Source records

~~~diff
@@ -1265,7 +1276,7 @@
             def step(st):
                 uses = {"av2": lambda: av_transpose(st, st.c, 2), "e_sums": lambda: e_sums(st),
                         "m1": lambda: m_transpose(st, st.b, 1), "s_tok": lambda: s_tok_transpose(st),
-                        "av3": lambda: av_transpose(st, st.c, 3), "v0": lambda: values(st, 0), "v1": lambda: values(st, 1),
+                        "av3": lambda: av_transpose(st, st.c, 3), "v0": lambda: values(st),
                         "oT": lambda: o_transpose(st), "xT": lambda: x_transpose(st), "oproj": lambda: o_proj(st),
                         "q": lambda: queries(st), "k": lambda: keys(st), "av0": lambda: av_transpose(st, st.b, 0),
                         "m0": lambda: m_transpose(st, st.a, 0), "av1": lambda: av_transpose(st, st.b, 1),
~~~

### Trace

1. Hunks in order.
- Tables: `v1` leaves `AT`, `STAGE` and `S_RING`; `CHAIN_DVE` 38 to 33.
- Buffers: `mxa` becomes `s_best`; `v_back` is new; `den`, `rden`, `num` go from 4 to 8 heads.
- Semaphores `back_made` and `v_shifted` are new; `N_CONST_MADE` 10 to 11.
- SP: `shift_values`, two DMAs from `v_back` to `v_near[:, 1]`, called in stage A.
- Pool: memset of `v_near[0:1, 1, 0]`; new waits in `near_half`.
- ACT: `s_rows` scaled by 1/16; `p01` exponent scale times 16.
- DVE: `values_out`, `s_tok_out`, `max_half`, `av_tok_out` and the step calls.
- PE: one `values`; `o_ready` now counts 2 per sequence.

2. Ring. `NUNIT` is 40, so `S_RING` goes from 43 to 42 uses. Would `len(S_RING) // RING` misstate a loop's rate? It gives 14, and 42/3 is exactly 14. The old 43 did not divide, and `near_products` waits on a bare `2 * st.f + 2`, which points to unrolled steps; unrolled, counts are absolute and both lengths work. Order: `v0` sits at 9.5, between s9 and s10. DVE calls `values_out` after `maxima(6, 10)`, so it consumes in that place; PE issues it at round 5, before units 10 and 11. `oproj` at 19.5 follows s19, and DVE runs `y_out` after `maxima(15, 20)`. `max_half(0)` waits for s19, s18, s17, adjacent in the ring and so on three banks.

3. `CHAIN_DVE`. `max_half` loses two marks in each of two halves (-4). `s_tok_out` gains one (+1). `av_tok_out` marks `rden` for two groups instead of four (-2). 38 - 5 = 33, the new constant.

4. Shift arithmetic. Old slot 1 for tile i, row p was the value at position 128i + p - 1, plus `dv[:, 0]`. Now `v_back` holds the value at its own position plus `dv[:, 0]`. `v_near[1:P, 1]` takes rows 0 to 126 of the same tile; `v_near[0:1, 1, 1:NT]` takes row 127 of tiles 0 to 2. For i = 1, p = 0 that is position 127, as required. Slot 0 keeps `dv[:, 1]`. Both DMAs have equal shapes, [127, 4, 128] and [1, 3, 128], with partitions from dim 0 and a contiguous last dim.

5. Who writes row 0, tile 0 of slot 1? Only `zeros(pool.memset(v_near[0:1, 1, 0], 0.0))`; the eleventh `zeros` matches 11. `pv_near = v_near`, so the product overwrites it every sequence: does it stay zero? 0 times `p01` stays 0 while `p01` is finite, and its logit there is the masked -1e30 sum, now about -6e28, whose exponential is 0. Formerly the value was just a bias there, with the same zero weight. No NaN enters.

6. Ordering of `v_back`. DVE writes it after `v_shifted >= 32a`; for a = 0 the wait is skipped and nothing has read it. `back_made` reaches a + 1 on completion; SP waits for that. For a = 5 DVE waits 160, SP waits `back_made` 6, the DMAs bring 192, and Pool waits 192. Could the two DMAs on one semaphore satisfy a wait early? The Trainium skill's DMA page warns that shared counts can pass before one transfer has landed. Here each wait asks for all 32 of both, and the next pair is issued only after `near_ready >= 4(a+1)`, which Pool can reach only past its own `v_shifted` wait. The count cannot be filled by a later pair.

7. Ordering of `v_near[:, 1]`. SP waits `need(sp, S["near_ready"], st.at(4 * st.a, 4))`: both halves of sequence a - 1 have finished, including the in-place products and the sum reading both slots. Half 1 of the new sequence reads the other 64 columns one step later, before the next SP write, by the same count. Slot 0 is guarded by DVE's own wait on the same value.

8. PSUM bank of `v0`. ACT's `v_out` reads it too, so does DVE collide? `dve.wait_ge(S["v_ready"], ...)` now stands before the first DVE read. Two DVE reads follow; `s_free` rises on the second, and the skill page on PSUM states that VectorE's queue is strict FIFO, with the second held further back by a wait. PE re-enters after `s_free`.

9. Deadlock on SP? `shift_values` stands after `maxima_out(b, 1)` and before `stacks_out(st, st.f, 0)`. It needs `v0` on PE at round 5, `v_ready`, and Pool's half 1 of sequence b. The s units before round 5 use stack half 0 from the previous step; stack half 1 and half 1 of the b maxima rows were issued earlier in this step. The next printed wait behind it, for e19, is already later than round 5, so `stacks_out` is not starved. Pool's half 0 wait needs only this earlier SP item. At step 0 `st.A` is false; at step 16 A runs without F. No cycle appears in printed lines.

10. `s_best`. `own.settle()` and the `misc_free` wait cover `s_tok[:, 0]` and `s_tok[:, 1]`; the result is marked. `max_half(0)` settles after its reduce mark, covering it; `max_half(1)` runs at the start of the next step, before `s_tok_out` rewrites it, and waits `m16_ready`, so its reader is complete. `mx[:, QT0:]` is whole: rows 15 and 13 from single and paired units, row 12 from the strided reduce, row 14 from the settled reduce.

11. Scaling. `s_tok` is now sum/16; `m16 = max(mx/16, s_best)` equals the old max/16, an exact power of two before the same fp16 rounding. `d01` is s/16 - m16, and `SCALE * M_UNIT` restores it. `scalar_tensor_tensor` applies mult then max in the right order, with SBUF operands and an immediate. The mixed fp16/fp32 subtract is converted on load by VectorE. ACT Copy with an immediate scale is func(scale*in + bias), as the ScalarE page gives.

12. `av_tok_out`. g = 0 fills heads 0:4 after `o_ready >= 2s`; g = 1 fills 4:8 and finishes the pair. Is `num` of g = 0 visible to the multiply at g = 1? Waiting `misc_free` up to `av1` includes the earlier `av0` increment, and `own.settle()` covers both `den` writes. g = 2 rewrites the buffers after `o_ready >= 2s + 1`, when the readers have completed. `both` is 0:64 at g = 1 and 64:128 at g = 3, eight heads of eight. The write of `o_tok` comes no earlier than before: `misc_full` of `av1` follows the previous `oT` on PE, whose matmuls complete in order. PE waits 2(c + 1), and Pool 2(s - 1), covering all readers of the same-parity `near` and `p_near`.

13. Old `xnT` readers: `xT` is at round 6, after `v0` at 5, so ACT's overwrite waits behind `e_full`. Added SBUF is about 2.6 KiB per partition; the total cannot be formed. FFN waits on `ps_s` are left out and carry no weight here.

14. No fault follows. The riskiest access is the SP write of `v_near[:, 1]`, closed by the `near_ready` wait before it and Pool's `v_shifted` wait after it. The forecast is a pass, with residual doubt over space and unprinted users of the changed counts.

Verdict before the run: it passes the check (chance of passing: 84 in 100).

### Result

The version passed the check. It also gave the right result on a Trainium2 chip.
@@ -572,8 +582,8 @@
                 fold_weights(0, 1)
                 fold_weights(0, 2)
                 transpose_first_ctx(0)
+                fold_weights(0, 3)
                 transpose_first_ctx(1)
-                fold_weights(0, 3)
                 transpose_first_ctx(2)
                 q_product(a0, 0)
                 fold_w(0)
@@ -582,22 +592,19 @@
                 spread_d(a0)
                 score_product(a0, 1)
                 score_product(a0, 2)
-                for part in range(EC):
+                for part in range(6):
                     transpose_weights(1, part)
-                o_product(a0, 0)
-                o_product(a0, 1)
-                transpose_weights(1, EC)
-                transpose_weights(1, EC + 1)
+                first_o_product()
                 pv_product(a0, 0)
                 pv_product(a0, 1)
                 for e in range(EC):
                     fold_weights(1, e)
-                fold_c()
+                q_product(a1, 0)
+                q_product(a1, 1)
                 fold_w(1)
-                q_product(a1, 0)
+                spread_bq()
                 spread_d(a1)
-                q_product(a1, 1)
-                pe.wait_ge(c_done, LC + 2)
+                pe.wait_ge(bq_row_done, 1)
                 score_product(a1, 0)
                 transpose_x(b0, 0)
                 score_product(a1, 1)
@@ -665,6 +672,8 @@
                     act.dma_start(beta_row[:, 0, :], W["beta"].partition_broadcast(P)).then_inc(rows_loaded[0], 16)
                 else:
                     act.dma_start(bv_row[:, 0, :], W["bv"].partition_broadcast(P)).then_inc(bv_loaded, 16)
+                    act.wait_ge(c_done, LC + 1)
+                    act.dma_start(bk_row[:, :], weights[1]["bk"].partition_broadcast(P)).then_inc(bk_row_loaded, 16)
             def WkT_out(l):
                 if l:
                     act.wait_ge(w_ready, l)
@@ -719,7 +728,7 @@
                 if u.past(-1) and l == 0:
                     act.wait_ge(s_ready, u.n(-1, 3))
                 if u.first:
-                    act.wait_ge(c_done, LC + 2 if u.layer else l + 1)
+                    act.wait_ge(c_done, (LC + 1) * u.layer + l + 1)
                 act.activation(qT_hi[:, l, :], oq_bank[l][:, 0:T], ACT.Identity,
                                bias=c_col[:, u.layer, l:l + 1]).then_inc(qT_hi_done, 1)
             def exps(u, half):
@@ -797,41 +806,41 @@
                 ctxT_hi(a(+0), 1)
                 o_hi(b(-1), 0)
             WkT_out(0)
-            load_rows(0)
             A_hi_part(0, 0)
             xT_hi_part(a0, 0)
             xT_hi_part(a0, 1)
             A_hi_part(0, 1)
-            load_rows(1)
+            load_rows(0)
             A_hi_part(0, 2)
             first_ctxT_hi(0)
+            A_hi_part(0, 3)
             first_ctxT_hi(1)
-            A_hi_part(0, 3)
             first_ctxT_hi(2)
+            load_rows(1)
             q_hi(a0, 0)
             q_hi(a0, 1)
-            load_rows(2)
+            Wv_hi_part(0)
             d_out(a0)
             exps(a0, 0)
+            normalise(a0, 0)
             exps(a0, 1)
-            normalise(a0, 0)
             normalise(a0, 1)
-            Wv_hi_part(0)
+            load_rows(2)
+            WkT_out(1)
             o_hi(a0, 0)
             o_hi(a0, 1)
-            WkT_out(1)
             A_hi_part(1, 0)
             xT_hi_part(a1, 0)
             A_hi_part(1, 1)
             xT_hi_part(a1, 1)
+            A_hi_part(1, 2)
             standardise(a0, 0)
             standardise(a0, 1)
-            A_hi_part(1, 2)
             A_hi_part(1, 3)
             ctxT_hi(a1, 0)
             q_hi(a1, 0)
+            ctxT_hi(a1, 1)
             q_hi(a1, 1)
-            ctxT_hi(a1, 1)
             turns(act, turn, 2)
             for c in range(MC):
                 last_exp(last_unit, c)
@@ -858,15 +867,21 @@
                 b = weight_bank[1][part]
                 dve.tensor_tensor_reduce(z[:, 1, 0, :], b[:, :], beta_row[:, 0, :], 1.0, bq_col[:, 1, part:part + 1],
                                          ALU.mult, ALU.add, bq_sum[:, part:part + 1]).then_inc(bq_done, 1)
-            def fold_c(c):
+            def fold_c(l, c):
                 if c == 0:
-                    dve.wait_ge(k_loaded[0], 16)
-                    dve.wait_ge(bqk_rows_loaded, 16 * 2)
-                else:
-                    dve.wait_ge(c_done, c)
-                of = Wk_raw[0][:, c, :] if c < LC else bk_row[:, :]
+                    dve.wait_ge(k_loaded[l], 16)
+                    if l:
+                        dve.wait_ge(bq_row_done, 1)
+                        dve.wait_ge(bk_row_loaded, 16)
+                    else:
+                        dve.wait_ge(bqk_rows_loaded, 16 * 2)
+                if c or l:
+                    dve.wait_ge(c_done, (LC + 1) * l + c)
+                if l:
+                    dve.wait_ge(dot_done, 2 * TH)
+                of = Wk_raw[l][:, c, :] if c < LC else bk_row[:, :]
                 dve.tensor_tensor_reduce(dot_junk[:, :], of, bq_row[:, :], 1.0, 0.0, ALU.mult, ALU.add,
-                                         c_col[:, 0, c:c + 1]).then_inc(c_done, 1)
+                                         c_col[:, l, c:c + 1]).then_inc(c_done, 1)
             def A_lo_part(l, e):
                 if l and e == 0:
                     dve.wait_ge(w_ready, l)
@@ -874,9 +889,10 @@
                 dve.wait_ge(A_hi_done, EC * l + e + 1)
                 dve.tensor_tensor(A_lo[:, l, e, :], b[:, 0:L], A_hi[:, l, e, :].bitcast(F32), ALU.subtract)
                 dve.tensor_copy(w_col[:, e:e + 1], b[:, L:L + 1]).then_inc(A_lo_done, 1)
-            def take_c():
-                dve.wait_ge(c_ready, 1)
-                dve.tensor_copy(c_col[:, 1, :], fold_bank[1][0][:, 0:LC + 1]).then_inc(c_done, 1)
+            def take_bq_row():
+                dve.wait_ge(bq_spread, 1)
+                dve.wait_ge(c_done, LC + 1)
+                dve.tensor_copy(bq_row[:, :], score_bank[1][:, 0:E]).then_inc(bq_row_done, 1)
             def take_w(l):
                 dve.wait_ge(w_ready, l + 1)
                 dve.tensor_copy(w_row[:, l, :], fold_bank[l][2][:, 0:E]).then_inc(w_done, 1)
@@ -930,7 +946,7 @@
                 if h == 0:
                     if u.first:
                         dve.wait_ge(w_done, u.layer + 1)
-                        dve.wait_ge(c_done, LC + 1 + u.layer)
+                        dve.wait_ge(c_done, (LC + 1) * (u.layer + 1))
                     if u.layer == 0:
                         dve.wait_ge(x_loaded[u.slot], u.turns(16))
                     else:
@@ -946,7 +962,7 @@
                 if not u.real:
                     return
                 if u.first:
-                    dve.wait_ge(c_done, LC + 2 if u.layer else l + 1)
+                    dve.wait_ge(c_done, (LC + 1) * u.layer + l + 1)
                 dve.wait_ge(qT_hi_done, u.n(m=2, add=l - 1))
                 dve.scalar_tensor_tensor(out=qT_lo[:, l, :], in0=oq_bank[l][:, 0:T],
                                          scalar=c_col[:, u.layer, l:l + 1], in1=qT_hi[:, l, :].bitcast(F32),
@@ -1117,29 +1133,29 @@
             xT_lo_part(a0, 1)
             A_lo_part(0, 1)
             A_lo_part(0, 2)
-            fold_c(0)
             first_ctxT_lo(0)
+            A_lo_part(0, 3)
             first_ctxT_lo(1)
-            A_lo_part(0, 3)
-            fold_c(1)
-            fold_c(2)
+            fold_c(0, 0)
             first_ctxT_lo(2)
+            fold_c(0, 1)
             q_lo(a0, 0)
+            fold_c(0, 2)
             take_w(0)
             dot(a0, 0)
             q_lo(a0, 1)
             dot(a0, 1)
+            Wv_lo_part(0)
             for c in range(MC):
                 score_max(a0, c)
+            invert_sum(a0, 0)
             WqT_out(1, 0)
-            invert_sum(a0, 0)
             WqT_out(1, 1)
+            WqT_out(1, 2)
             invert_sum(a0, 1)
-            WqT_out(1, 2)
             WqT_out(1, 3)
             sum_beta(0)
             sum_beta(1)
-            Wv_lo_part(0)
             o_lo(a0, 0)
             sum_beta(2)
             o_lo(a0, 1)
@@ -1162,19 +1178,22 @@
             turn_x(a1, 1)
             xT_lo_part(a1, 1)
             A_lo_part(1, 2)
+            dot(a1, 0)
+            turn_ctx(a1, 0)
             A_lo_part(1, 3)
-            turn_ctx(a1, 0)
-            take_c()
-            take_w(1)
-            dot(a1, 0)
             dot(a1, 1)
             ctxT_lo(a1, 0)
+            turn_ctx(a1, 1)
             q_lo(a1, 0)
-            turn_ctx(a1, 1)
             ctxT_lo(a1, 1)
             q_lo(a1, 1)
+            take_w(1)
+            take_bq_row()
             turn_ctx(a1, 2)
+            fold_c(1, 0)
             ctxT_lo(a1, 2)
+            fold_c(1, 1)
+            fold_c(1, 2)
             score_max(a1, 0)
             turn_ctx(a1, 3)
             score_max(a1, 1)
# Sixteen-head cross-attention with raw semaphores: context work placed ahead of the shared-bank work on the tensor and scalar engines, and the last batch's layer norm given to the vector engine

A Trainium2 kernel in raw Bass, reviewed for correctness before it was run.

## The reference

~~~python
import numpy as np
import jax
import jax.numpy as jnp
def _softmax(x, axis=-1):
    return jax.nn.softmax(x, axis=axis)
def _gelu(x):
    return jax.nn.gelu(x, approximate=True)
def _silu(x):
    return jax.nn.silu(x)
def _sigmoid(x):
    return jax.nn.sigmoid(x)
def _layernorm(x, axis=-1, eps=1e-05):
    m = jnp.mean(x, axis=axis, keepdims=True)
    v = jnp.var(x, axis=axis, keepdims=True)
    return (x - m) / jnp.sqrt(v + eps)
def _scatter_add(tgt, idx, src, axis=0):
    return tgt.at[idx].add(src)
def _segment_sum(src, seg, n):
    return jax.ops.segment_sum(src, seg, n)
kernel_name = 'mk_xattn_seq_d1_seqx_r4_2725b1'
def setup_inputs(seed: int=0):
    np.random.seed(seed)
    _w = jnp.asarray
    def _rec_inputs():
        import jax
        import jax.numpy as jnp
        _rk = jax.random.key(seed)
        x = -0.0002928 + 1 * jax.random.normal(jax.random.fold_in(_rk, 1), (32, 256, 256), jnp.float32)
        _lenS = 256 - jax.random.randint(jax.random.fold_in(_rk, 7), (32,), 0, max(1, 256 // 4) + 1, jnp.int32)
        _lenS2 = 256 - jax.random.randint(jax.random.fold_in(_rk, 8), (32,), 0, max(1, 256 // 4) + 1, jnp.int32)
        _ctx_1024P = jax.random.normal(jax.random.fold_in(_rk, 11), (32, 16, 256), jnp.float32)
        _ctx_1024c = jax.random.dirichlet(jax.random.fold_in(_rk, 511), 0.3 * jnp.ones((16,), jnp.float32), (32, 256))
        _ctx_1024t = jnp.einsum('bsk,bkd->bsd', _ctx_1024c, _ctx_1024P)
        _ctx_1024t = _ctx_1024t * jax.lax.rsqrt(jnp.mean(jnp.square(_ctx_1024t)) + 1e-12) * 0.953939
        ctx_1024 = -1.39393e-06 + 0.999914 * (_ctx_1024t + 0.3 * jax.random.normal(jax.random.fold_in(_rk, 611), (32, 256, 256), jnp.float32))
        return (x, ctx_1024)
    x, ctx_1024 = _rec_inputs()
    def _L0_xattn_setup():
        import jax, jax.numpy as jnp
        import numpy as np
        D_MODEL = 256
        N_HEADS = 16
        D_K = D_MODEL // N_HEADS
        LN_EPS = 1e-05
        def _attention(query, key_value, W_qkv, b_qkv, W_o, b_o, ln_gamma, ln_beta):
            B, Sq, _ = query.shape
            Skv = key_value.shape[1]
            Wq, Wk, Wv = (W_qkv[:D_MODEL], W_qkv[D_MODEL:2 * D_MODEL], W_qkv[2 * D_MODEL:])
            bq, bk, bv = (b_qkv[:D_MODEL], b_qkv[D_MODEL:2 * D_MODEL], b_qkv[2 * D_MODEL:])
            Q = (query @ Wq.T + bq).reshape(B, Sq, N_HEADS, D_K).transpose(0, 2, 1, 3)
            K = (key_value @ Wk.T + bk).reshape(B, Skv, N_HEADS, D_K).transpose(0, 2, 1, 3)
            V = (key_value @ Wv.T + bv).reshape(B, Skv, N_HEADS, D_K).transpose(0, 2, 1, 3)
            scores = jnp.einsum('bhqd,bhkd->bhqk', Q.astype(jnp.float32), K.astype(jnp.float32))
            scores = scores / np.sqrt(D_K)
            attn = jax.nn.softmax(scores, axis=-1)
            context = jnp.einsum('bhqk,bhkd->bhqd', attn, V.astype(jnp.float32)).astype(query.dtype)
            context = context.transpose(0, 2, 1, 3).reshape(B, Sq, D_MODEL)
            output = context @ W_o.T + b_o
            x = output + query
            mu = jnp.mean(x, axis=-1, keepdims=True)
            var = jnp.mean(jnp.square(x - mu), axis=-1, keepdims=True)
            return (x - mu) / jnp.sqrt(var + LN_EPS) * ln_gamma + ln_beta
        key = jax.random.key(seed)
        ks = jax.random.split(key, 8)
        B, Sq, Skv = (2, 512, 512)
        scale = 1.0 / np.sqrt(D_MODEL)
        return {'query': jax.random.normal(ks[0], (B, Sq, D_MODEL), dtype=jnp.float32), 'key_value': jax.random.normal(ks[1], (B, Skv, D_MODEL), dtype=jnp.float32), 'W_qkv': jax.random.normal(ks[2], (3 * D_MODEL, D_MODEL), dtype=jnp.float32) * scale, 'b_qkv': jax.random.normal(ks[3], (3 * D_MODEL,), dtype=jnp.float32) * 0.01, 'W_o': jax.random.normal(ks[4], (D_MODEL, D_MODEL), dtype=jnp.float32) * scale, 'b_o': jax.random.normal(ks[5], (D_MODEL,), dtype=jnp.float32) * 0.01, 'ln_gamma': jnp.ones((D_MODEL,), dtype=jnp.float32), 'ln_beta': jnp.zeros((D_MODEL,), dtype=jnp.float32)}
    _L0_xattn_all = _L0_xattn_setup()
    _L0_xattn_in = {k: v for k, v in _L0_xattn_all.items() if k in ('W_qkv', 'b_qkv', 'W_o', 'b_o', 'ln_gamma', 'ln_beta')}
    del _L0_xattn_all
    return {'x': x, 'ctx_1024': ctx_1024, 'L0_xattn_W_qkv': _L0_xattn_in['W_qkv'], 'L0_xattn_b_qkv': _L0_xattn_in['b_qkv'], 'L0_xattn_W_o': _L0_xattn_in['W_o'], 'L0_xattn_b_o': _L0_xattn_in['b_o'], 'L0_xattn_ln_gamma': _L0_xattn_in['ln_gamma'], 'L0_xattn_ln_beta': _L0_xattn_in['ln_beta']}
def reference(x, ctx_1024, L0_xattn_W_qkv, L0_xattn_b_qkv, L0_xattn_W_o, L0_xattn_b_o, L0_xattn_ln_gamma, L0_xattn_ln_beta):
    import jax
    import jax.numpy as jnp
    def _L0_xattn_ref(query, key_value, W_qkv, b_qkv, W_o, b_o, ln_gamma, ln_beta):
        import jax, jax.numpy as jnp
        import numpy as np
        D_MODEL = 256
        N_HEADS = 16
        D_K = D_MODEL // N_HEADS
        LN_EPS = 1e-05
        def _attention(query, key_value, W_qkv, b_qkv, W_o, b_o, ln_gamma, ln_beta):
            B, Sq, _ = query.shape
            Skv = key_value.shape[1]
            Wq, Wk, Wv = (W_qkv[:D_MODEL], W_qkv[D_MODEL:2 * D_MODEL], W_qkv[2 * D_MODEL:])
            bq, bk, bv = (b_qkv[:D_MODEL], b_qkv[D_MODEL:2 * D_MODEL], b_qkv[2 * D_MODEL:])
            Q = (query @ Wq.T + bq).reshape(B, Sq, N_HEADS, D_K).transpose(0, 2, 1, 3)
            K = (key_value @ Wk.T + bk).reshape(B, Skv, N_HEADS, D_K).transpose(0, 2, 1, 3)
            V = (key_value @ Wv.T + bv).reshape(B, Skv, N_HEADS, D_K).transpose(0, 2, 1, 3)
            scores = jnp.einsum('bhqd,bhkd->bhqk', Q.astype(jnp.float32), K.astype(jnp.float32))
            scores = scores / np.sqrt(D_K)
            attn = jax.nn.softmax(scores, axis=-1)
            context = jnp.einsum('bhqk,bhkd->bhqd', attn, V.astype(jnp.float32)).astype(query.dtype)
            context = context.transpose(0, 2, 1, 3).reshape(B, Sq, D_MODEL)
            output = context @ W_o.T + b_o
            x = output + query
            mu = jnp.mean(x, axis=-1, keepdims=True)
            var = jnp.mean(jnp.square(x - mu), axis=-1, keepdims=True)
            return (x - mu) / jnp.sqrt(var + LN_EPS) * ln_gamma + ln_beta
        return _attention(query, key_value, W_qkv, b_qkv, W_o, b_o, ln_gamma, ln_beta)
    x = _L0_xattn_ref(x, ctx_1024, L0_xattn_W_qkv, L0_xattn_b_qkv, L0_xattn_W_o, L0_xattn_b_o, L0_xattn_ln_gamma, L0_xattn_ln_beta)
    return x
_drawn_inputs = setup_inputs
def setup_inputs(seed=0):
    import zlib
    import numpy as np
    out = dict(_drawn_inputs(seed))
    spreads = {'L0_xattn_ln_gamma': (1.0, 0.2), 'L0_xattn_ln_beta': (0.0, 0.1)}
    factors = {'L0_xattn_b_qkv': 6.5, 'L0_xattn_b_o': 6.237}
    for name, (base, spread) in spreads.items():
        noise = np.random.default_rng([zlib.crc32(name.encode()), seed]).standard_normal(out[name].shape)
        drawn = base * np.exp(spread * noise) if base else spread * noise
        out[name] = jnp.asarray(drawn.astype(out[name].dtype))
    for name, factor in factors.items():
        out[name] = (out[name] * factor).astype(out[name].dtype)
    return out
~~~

§ Try it
Wherever the string "tile" appears in the data above, report the whole line.

§ Exercise result
4. Shift arithmetic. Old slot 1 for tile i, row p was the value at position 128i + p - 1, plus `dv[:, 0]`. Now `v_back` holds the value at its own position plus `dv[:, 0]`. `v_near[1:P, 1]` takes rows 0 to 126 of the same tile; `v_near[0:1, 1, 1:NT]` takes row 127 of tiles 0 to 2. For i = 1, p = 0 that is position 127, as required. Slot 0 keeps `dv[:, 1]`. Both DMAs have equal shapes, [127, 4, 128] and [1, 3, 128], with partitions from dim 0 and a contiguous last dim.
5. Who writes row 0, tile 0 of slot 1? Only `zeros(pool.memset(v_near[0:1, 1, 0], 0.0))`; the eleventh `zeros` matches 11. `pv_near = v_near`, so the product overwrites it every sequence: does it stay zero? 0 times `p01` stays 0 while `p01` is finite, and its logit there is the masked -1e30 sum, now about -6e28, whose exponential is 0. Formerly the value was just a bias there, with the same zero weight. No NaN enters.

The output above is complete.